Physiological Significance of Bacterial Mn(II) Oxidation

Bacterial oxidation of Mn(II) to Mn(III/IV) oxides is widespread in nature and proceeds markedly faster than abiotic oxidation. However, the physiological role of this process remains unclear. Building on recent evidence that environmental stress determines bacterial Mn(II)-oxidation activity, we used Pseudomonas putida KT2440—a known Mn(II)-oxidizing bacterium—to investigate the potential drivers and benefits of this reaction. Using RNA-seq, we observed up-regulation of starvation-related two-component system genes during Mn(II) oxidation, supporting the idea that nutrient limitation acts as a trigger. This led us to hypothesize that introducing an external antagonistic stressor could further accelerate the onset and rate of Mn(II) oxidation.
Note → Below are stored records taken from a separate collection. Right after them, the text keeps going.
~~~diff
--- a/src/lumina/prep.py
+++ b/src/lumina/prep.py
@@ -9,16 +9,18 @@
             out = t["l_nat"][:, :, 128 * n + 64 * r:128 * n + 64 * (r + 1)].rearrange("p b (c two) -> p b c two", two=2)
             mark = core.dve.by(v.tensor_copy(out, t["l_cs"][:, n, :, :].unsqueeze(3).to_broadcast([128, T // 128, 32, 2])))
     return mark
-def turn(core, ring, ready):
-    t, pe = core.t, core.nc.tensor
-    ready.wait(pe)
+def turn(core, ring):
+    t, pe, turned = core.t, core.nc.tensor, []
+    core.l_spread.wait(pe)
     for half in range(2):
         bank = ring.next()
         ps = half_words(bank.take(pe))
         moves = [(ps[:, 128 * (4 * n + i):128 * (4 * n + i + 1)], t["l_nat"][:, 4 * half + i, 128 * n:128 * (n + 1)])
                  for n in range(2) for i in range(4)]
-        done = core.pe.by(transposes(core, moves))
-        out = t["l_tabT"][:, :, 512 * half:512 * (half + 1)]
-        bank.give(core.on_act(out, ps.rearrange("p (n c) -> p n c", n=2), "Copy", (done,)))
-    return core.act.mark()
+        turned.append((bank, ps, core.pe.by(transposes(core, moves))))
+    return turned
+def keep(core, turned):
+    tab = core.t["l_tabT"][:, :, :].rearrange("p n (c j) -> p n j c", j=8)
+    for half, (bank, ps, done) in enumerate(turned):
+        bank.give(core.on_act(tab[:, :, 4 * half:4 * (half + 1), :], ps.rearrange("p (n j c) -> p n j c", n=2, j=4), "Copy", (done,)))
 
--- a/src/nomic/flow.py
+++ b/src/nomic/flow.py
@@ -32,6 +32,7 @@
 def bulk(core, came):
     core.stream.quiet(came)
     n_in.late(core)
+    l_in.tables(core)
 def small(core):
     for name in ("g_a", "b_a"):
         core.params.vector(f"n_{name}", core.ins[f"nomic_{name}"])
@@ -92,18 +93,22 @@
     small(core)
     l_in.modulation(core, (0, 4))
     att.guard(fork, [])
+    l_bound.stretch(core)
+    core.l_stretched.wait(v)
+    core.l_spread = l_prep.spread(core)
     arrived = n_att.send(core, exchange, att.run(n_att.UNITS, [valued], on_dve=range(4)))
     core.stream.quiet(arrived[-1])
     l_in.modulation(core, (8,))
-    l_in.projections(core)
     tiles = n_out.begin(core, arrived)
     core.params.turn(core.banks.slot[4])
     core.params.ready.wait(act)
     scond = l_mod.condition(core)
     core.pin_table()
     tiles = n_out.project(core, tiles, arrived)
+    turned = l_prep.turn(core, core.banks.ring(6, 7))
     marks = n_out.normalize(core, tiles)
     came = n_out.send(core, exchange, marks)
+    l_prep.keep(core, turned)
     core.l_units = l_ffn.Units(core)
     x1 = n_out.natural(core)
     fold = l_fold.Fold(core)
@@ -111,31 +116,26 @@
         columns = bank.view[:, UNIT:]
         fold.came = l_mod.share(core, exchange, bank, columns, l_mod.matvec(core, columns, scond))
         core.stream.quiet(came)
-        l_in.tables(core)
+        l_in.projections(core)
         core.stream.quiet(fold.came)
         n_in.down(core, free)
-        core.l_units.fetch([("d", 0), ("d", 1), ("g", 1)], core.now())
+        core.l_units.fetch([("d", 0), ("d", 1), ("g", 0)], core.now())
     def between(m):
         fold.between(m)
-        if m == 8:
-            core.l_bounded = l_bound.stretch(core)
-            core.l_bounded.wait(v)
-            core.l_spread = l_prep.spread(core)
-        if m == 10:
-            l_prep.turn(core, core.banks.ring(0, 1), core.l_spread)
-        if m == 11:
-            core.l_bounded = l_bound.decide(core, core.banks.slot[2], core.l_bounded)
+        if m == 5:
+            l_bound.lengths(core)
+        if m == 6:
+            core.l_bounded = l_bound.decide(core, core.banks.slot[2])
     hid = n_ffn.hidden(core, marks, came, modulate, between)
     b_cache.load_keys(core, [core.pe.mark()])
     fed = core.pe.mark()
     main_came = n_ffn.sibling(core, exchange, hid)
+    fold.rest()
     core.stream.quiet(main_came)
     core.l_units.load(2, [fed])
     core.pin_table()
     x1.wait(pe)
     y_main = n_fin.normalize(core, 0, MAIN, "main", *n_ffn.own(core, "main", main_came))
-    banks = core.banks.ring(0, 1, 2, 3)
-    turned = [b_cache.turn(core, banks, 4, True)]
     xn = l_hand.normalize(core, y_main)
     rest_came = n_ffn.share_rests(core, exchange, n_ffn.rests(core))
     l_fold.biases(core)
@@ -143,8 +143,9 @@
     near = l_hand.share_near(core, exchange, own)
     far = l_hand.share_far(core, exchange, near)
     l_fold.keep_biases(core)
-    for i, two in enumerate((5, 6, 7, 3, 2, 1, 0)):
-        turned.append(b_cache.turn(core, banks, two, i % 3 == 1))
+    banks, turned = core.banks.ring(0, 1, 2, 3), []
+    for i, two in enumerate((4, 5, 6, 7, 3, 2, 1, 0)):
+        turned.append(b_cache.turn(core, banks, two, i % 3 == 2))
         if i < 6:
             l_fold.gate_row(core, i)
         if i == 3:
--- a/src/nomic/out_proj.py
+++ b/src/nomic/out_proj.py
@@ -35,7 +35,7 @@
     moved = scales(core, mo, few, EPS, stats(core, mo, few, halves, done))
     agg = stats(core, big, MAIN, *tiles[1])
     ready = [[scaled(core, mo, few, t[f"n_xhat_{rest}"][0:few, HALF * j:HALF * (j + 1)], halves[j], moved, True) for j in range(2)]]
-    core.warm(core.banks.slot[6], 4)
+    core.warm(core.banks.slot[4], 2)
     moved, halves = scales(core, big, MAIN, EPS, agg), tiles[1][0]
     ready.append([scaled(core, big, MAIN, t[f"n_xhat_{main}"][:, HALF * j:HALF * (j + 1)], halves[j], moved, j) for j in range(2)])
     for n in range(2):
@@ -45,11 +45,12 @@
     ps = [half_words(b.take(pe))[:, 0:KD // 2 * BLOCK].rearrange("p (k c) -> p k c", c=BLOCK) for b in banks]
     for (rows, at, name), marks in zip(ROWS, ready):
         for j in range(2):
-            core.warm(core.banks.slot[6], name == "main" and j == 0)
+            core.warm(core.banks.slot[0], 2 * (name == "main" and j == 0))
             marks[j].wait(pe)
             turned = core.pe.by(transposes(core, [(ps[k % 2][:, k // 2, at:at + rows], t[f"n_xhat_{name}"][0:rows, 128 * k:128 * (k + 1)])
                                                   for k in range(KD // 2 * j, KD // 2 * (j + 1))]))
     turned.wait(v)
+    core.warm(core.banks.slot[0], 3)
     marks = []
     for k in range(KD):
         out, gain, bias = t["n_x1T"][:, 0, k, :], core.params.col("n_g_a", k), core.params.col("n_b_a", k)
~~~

To test this, we established a synthetic microbial community in which KT2440 was confronted with Pseudomonas aeruginosa PAO1, which possesses both contact-dependent and diffusible antagonistic systems. Across multiple assays measuring oxidation initiation time, manganese oxide accumulation, and bacterial survival, the presence of PAO1 significantly accelerated Mn(II) oxidation by KT2440. More importantly, Mn(II) oxidation strongly enhanced KT2440 survival under antagonistic pressure. Correlation analysis indicated a positive relationship between survival rate and oxidation intensity. Fluorescence microscopy and agent-based modeling further confirmed that this protective effect is contact-dependent. By integrating these results with earlier findings, we propose that the physiological significance of bacterial Mn(II) oxidation lies in enhancing the survival fitness of the oxidizer under stressful conditions.